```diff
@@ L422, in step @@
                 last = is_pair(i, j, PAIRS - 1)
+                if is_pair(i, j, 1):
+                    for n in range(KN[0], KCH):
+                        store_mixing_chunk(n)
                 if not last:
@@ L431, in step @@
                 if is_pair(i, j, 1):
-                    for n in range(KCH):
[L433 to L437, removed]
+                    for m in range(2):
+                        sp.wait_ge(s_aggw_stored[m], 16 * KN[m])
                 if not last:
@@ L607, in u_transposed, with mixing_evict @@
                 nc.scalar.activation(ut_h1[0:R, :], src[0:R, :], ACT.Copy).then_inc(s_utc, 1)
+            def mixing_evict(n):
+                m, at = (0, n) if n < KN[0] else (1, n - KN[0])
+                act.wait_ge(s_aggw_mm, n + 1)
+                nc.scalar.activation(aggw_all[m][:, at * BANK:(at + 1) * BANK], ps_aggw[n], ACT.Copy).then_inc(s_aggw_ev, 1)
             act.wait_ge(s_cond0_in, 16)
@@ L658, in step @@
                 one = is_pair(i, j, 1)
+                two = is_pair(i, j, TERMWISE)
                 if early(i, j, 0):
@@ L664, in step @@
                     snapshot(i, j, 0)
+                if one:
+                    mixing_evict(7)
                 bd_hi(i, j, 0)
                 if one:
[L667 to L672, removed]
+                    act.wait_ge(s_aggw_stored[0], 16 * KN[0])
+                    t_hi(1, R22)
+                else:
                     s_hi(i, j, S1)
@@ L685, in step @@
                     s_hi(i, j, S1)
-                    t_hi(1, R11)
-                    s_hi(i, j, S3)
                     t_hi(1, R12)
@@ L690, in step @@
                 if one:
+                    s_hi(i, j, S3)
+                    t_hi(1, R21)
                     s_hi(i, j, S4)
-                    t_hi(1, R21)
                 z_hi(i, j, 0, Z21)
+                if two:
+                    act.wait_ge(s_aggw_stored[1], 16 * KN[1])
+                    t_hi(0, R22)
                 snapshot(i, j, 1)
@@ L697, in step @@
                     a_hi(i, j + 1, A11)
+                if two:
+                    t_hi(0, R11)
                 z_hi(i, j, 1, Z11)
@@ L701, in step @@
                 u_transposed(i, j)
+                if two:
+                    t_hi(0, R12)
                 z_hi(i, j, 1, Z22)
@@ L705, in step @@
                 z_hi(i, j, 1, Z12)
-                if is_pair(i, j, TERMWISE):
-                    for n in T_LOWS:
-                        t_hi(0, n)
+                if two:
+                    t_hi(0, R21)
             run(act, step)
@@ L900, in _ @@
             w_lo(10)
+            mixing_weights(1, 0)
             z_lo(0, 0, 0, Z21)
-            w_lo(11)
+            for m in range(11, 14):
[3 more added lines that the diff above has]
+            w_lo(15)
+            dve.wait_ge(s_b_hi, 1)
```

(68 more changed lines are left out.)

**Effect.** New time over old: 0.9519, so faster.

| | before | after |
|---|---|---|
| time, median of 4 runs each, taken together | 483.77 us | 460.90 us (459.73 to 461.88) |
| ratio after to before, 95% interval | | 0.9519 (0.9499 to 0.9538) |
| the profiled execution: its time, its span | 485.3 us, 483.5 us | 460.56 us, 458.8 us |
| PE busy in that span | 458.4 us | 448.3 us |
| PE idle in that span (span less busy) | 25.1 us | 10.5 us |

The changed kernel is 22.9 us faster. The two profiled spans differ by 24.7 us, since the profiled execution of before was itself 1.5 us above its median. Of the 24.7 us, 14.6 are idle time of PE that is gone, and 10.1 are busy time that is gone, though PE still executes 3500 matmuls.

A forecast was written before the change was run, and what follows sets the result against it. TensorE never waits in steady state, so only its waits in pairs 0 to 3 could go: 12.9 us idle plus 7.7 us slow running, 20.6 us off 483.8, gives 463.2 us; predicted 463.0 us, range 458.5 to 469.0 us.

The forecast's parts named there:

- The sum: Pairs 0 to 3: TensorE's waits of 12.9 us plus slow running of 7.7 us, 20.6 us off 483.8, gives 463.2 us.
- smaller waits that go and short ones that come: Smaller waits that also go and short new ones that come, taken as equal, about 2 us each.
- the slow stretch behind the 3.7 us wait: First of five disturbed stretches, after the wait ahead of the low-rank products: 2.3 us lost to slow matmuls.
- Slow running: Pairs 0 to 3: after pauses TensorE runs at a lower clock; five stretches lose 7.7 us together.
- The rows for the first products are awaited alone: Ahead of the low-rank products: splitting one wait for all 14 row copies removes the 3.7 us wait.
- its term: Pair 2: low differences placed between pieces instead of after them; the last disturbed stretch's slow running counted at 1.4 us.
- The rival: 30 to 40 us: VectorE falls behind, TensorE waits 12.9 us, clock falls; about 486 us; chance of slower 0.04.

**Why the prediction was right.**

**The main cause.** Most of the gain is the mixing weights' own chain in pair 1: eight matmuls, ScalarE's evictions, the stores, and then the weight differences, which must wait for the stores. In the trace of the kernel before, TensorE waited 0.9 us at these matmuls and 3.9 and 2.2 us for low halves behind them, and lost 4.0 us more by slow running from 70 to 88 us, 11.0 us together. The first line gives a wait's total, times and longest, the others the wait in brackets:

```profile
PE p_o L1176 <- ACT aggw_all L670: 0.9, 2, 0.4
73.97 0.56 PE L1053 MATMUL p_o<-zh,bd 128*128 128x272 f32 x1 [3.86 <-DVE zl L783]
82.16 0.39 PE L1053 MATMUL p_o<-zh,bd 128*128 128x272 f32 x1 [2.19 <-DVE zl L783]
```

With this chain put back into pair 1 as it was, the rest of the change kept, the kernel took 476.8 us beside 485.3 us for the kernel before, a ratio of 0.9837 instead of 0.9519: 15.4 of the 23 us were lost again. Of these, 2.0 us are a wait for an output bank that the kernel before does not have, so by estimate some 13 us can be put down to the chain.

- _TRY IT_: Everything in the material above needs to be transcribed exactly.

- _ANSWER TO THIS TASK_:
```diff
@@ L422, in step @@
                 last = is_pair(i, j, PAIRS - 1)
+                if is_pair(i, j, 1):
+                    for n in range(KN[0], KCH):
+                        store_mixing_chunk(n)
                 if not last:
@@ L431, in step @@
                 if is_pair(i, j, 1):
-                    for n in range(KCH):
[L433 to L437, removed]
+                    for m in range(2):
+                        sp.wait_ge(s_aggw_stored[m], 16 * KN[m])
                 if not last:
@@ L607, in u_transposed, with mixing_evict @@
                 nc.scalar.activation(ut_h1[0:R, :], src[0:R, :], ACT.Copy).then_inc(s_utc, 1)
+            def mixing_evict(n):
+                m, at = (0, n) if n < KN[0] else (1, n - KN[0])
+                act.wait_ge(s_aggw_mm, n + 1)
+                nc.scalar.activation(aggw_all[m][:, at * BANK:(at + 1) * BANK], ps_aggw[n], ACT.Copy).then_inc(s_aggw_ev, 1)
             act.wait_ge(s_cond0_in, 16)
@@ L658, in step @@
                 one = is_pair(i, j, 1)
+                two = is_pair(i, j, TERMWISE)
                 if early(i, j, 0):
@@ L664, in step @@
                     snapshot(i, j, 0)
+                if one:
+                    mixing_evict(7)
                 bd_hi(i, j, 0)
                 if one:
[L667 to L672, removed]
+                    act.wait_ge(s_aggw_stored[0], 16 * KN[0])
+                    t_hi(1, R22)
+                else:
                     s_hi(i, j, S1)
@@ L685, in step @@
                     s_hi(i, j, S1)
-                    t_hi(1, R11)
-                    s_hi(i, j, S3)
                     t_hi(1, R12)
@@ L690, in step @@
                 if one:
+                    s_hi(i, j, S3)
+                    t_hi(1, R21)
                     s_hi(i, j, S4)
-                    t_hi(1, R21)
                 z_hi(i, j, 0, Z21)
+                if two:
+                    act.wait_ge(s_aggw_stored[1], 16 * KN[1])
+                    t_hi(0, R22)
                 snapshot(i, j, 1)
@@ L697, in step @@
                     a_hi(i, j + 1, A11)
+                if two:
+                    t_hi(0, R11)
                 z_hi(i, j, 1, Z11)
@@ L701, in step @@
                 u_transposed(i, j)
+                if two:
+                    t_hi(0, R12)
                 z_hi(i, j, 1, Z22)
@@ L705, in step @@
                 z_hi(i, j, 1, Z12)
-                if is_pair(i, j, TERMWISE):
-                    for n in T_LOWS:
-                        t_hi(0, n)
+                if two:
+                    t_hi(0, R21)
             run(act, step)
@@ L900, in _ @@
             w_lo(10)
+            mixing_weights(1, 0)
             z_lo(0, 0, 0, Z21)
-            w_lo(11)
+            for m in range(11, 14):
[3 more added lines that the diff above has]
+            w_lo(15)
+            dve.wait_ge(s_b_hi, 1)
```

(68 more changed lines are left out.)

**Effect.** New time over old: 0.9519, so faster.

| | before | after |
|---|---|---|
| time, median of 4 runs each, taken together | 483.77 us | 460.90 us (459.73 to 461.88) |
| ratio after to before, 95% interval | | 0.9519 (0.9499 to 0.9538) |
| the profiled execution: its time, its span | 485.3 us, 483.5 us | 460.56 us, 458.8 us |
| PE busy in that span | 458.4 us | 448.3 us |
| PE idle in that span (span less busy) | 25.1 us | 10.5 us |

The changed kernel is 22.9 us faster. The two profiled spans differ by 24.7 us, since the profiled execution of before was itself 1.5 us above its median. Of the 24.7 us, 14.6 are idle time of PE that is gone, and 10.1 are busy time that is gone, though PE still executes 3500 matmuls.

A forecast was written before the change was run, and what follows sets the result against it. TensorE never waits in steady state, so only its waits in pairs 0 to 3 could go: 12.9 us idle plus 7.7 us slow running, 20.6 us off 483.8, gives 463.2 us; predicted 463.0 us, range 458.5 to 469.0 us.

The forecast's parts named there:

- The sum: Pairs 0 to 3: TensorE's waits of 12.9 us plus slow running of 7.7 us, 20.6 us off 483.8, gives 463.2 us.
- smaller waits that go and short ones that come: Smaller waits that also go and short new ones that come, taken as equal, about 2 us each.
- the slow stretch behind the 3.7 us wait: First of five disturbed stretches, after the wait ahead of the low-rank products: 2.3 us lost to slow matmuls.
- Slow running: Pairs 0 to 3: after pauses TensorE runs at a lower clock; five stretches lose 7.7 us together.
- The rows for the first products are awaited alone: Ahead of the low-rank products: splitting one wait for all 14 row copies removes the 3.7 us wait.
- its term: Pair 2: low differences placed between pieces instead of after them; the last disturbed stretch's slow running counted at 1.4 us.
- The rival: 30 to 40 us: VectorE falls behind, TensorE waits 12.9 us, clock falls; about 486 us; chance of slower 0.04.

**Why the prediction was right.**

**The main cause.** Most of the gain is the mixing weights' own chain in pair 1: eight matmuls, ScalarE's evictions, the stores, and then the weight differences, which must wait for the stores. In the trace of the kernel before, TensorE waited 0.9 us at these matmuls and 3.9 and 2.2 us for low halves behind them, and lost 4.0 us more by slow running from 70 to 88 us, 11.0 us together. The first line gives a wait's total, times and longest, the others the wait in brackets:

```profile
PE p_o L1176 <- ACT aggw_all L670: 0.9, 2, 0.4
73.97 0.56 PE L1053 MATMUL p_o<-zh,bd 128*128 128x272 f32 x1 [3.86 <-DVE zl L783]
82.16 0.39 PE L1053 MATMUL p_o<-zh,bd 128*128 128x272 f32 x1 [2.19 <-DVE zl L783]
```

With this chain put back into pair 1 as it was, the rest of the change kept, the kernel took 476.8 us beside 485.3 us for the kernel before, a ratio of 0.9837 instead of 0.9519: 15.4 of the 23 us were lost again. Of these, 2.0 us are a wait for an output bank that the kernel before does not have, so by estimate some 13 us can be put down to the chain.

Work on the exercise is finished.